§ Task prompt
Where a line holds the word "Bpart", copy it from the records.

Stored records
--- START ---
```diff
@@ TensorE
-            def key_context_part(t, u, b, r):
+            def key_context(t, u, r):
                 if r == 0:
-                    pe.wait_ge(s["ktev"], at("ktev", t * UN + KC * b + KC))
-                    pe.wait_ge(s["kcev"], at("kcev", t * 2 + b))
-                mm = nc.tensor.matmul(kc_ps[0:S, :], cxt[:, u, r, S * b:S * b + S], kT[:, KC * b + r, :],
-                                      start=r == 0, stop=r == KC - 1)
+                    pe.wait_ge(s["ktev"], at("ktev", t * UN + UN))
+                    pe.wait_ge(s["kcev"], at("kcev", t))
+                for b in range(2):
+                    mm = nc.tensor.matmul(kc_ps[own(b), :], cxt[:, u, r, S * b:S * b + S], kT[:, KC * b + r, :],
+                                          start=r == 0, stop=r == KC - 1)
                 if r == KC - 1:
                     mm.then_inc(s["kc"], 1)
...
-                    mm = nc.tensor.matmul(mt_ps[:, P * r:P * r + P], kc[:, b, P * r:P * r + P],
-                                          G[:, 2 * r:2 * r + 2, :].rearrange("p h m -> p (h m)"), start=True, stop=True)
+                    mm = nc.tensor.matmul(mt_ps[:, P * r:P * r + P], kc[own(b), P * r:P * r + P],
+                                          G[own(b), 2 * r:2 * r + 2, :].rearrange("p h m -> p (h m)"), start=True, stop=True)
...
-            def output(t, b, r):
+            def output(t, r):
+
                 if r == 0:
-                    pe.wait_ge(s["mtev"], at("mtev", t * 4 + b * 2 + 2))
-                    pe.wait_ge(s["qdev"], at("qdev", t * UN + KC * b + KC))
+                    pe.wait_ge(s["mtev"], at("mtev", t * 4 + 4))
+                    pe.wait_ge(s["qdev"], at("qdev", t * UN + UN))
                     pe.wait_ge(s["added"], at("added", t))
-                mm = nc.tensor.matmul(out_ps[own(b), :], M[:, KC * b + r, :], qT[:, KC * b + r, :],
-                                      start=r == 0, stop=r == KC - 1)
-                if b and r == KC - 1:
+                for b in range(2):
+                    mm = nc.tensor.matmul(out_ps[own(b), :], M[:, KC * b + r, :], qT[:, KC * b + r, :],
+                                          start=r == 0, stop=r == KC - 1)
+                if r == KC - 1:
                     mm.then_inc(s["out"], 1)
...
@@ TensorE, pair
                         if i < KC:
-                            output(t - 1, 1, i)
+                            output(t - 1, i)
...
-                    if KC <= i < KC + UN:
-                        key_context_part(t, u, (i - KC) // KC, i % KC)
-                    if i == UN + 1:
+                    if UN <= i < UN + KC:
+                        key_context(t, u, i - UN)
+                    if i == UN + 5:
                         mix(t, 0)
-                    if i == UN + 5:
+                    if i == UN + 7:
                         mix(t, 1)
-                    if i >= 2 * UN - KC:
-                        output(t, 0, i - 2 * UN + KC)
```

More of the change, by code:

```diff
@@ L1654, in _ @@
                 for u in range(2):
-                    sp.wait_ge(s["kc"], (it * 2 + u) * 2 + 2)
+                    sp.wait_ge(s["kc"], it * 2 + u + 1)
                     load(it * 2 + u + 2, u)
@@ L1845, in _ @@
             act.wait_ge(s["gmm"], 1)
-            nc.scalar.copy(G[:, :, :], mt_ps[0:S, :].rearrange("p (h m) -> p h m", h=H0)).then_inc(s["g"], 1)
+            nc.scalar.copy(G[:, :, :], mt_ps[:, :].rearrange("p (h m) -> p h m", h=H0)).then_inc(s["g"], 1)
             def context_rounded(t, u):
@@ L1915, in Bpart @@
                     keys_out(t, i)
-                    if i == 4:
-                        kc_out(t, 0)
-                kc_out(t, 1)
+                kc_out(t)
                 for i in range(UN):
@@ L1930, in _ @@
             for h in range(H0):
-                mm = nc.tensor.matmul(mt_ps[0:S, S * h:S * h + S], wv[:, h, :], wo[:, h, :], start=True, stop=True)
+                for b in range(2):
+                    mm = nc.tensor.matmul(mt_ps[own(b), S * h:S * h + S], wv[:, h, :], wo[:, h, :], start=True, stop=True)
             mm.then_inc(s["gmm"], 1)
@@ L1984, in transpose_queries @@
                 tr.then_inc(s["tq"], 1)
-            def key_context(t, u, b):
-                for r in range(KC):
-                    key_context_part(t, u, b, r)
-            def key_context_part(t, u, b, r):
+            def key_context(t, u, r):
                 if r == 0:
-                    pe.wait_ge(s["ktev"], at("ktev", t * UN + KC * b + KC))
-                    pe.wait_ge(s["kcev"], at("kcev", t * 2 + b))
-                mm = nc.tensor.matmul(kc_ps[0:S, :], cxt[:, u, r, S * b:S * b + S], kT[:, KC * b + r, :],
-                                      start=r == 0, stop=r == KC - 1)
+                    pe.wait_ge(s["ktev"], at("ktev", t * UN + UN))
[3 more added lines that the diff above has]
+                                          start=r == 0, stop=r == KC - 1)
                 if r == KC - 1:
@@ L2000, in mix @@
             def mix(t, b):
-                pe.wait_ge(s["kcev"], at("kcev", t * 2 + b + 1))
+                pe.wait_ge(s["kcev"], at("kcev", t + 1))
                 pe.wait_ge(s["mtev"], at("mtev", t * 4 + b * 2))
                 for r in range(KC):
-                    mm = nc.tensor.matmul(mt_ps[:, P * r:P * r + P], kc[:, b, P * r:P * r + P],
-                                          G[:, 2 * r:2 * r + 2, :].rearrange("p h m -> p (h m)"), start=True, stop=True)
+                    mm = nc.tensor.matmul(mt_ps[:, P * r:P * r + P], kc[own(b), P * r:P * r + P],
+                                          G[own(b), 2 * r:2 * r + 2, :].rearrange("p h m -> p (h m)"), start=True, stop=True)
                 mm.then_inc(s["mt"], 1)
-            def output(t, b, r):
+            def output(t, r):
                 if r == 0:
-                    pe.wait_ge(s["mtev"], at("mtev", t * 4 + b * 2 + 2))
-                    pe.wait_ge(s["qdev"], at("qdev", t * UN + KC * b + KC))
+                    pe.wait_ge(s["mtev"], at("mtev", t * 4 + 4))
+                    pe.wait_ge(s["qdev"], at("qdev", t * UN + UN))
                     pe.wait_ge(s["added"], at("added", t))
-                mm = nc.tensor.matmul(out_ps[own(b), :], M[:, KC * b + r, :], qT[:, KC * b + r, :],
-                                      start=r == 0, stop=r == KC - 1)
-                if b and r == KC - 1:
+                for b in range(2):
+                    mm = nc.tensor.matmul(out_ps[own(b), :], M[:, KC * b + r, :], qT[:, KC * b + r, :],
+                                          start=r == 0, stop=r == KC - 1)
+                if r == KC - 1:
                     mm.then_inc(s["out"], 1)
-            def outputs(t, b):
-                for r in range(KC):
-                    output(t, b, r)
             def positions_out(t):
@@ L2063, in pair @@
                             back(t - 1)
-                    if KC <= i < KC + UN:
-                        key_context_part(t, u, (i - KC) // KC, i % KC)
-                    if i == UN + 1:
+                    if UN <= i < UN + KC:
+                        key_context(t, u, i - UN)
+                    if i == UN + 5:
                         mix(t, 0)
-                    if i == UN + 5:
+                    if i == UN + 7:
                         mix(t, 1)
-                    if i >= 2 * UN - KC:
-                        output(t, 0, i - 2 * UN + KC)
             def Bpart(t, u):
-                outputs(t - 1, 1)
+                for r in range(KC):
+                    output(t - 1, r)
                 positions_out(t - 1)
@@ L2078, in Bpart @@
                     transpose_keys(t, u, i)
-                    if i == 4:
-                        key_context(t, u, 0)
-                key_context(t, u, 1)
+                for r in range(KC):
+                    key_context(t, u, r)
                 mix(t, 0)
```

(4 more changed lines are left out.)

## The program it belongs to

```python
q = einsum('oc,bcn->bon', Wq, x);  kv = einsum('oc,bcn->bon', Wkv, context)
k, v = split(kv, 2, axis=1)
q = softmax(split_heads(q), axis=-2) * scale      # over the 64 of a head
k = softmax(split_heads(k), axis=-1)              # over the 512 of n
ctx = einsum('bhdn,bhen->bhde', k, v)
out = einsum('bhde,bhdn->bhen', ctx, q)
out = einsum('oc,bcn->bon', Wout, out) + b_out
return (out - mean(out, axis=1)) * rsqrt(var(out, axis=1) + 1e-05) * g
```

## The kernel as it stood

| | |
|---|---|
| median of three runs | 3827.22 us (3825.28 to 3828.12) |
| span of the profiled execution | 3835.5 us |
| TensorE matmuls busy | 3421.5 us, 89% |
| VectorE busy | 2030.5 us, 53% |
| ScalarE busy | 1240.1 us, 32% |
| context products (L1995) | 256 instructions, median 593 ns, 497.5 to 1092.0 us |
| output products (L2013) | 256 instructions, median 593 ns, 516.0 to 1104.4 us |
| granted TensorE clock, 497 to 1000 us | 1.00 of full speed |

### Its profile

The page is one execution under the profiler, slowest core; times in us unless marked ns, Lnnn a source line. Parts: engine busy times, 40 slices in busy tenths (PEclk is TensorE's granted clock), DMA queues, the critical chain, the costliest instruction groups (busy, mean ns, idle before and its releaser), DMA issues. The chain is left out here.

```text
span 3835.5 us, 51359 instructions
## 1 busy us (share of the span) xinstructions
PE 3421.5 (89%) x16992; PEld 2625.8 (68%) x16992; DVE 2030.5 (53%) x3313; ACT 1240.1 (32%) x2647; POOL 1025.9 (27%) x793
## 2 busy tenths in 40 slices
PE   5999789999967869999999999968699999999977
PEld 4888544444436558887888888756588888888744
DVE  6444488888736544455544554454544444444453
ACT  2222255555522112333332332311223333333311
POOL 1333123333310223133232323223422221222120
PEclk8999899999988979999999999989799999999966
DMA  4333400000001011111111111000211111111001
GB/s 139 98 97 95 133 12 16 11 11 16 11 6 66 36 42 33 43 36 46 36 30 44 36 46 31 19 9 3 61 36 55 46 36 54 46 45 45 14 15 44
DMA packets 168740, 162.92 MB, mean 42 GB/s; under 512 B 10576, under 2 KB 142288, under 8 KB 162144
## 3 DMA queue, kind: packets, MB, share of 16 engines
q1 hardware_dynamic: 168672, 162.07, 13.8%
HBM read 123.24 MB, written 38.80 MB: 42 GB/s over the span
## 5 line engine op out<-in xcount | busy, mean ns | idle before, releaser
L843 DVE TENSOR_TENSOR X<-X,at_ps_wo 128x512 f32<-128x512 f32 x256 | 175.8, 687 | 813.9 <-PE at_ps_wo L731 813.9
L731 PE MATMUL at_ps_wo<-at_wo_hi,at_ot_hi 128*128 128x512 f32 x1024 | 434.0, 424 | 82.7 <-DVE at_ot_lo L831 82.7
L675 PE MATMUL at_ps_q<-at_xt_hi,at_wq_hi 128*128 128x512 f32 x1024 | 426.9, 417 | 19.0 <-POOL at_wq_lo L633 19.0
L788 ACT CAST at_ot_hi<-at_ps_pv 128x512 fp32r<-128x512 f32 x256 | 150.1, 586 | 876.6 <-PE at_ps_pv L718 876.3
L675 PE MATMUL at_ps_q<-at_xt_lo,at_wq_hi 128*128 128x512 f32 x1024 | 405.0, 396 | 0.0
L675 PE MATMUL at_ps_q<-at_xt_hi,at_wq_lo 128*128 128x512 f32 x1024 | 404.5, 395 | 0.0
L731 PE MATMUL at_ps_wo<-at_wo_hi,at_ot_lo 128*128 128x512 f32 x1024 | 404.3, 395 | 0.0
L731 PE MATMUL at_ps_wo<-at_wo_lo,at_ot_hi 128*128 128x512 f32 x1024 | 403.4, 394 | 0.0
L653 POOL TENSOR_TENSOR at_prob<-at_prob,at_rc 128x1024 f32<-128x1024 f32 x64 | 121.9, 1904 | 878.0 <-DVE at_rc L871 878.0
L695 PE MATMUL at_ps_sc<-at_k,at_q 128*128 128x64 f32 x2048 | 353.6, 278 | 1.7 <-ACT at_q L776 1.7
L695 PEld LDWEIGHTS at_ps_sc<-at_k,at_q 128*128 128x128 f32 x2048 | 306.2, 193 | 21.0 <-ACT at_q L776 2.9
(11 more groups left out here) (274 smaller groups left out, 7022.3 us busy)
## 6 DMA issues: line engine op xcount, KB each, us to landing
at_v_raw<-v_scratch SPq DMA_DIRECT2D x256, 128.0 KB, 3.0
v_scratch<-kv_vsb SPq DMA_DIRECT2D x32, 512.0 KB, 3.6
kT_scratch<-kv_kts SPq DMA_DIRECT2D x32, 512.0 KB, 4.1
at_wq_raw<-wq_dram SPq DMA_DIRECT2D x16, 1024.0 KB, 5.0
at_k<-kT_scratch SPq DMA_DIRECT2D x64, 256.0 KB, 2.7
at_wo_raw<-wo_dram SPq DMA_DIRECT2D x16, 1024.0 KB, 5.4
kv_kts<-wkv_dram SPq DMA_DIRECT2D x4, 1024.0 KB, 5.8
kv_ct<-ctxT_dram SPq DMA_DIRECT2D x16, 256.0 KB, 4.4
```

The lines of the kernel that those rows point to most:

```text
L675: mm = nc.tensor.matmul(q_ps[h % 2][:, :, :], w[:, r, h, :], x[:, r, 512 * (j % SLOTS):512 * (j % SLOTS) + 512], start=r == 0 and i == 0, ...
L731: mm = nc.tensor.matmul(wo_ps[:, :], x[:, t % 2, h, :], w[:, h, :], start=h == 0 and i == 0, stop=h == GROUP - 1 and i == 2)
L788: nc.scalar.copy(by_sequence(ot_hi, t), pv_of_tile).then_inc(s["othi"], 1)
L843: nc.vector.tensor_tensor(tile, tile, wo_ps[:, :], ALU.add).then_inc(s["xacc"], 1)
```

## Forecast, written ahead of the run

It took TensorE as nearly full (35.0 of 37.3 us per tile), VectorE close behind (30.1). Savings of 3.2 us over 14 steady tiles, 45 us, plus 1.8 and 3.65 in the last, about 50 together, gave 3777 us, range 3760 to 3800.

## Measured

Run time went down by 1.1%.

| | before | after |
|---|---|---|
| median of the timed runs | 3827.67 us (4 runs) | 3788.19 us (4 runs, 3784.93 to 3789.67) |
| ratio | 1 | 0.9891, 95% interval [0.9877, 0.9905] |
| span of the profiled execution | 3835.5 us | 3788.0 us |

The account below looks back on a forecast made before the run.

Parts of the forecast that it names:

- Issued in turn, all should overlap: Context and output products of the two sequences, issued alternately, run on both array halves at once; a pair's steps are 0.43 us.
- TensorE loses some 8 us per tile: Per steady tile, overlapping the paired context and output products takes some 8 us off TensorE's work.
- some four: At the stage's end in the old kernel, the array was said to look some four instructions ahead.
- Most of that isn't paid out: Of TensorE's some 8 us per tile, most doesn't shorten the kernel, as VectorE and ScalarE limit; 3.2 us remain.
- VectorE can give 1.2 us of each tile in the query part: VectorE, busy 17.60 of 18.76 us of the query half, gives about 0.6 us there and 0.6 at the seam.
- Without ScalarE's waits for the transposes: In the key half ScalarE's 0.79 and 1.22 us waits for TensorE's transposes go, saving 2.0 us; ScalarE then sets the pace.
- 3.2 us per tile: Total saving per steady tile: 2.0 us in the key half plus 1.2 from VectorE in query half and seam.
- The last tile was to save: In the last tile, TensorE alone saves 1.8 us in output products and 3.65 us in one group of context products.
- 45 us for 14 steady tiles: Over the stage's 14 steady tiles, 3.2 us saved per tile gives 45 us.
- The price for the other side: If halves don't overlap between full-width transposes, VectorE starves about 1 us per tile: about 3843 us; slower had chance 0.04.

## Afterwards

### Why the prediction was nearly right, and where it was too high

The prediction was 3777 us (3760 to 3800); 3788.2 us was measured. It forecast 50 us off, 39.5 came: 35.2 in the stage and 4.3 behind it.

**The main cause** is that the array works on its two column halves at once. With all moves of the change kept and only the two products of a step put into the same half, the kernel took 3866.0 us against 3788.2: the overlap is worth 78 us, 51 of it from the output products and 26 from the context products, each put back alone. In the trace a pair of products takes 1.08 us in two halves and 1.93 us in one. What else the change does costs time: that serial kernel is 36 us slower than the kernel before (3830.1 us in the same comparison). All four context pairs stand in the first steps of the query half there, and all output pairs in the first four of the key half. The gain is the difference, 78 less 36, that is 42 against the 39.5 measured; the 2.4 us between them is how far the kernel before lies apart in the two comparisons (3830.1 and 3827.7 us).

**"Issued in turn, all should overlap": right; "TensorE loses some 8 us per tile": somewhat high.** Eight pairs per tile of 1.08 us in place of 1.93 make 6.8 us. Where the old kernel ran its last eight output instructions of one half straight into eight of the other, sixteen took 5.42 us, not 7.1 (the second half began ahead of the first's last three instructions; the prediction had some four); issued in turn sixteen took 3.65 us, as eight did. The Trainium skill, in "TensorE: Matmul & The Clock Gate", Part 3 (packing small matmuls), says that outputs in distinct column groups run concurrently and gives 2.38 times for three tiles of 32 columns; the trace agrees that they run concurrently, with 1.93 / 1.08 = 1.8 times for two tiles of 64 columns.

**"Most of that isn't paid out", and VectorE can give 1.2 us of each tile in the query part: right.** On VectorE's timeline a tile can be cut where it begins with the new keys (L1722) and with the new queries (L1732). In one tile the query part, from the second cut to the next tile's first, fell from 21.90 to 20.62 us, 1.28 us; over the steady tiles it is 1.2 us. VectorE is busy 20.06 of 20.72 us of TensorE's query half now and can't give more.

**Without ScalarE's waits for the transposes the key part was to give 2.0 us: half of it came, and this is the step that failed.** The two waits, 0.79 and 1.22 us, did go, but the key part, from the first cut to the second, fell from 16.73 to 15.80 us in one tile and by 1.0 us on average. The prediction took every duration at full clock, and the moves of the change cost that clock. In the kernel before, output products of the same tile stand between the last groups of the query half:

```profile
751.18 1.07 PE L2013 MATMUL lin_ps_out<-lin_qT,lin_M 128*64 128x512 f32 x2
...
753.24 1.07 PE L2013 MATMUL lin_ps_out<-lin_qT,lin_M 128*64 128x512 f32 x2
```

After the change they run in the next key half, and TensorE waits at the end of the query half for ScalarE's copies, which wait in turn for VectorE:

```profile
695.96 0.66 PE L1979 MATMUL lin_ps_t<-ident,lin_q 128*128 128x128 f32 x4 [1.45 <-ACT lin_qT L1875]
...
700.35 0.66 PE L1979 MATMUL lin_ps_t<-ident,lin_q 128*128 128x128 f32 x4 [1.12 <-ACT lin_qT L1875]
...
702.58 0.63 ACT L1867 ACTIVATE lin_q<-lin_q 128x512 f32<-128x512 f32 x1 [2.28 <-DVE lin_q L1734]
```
--- END ---
§ Answer
@@ L1915, in Bpart @@
             def Bpart(t, u):
@@ L2078, in Bpart @@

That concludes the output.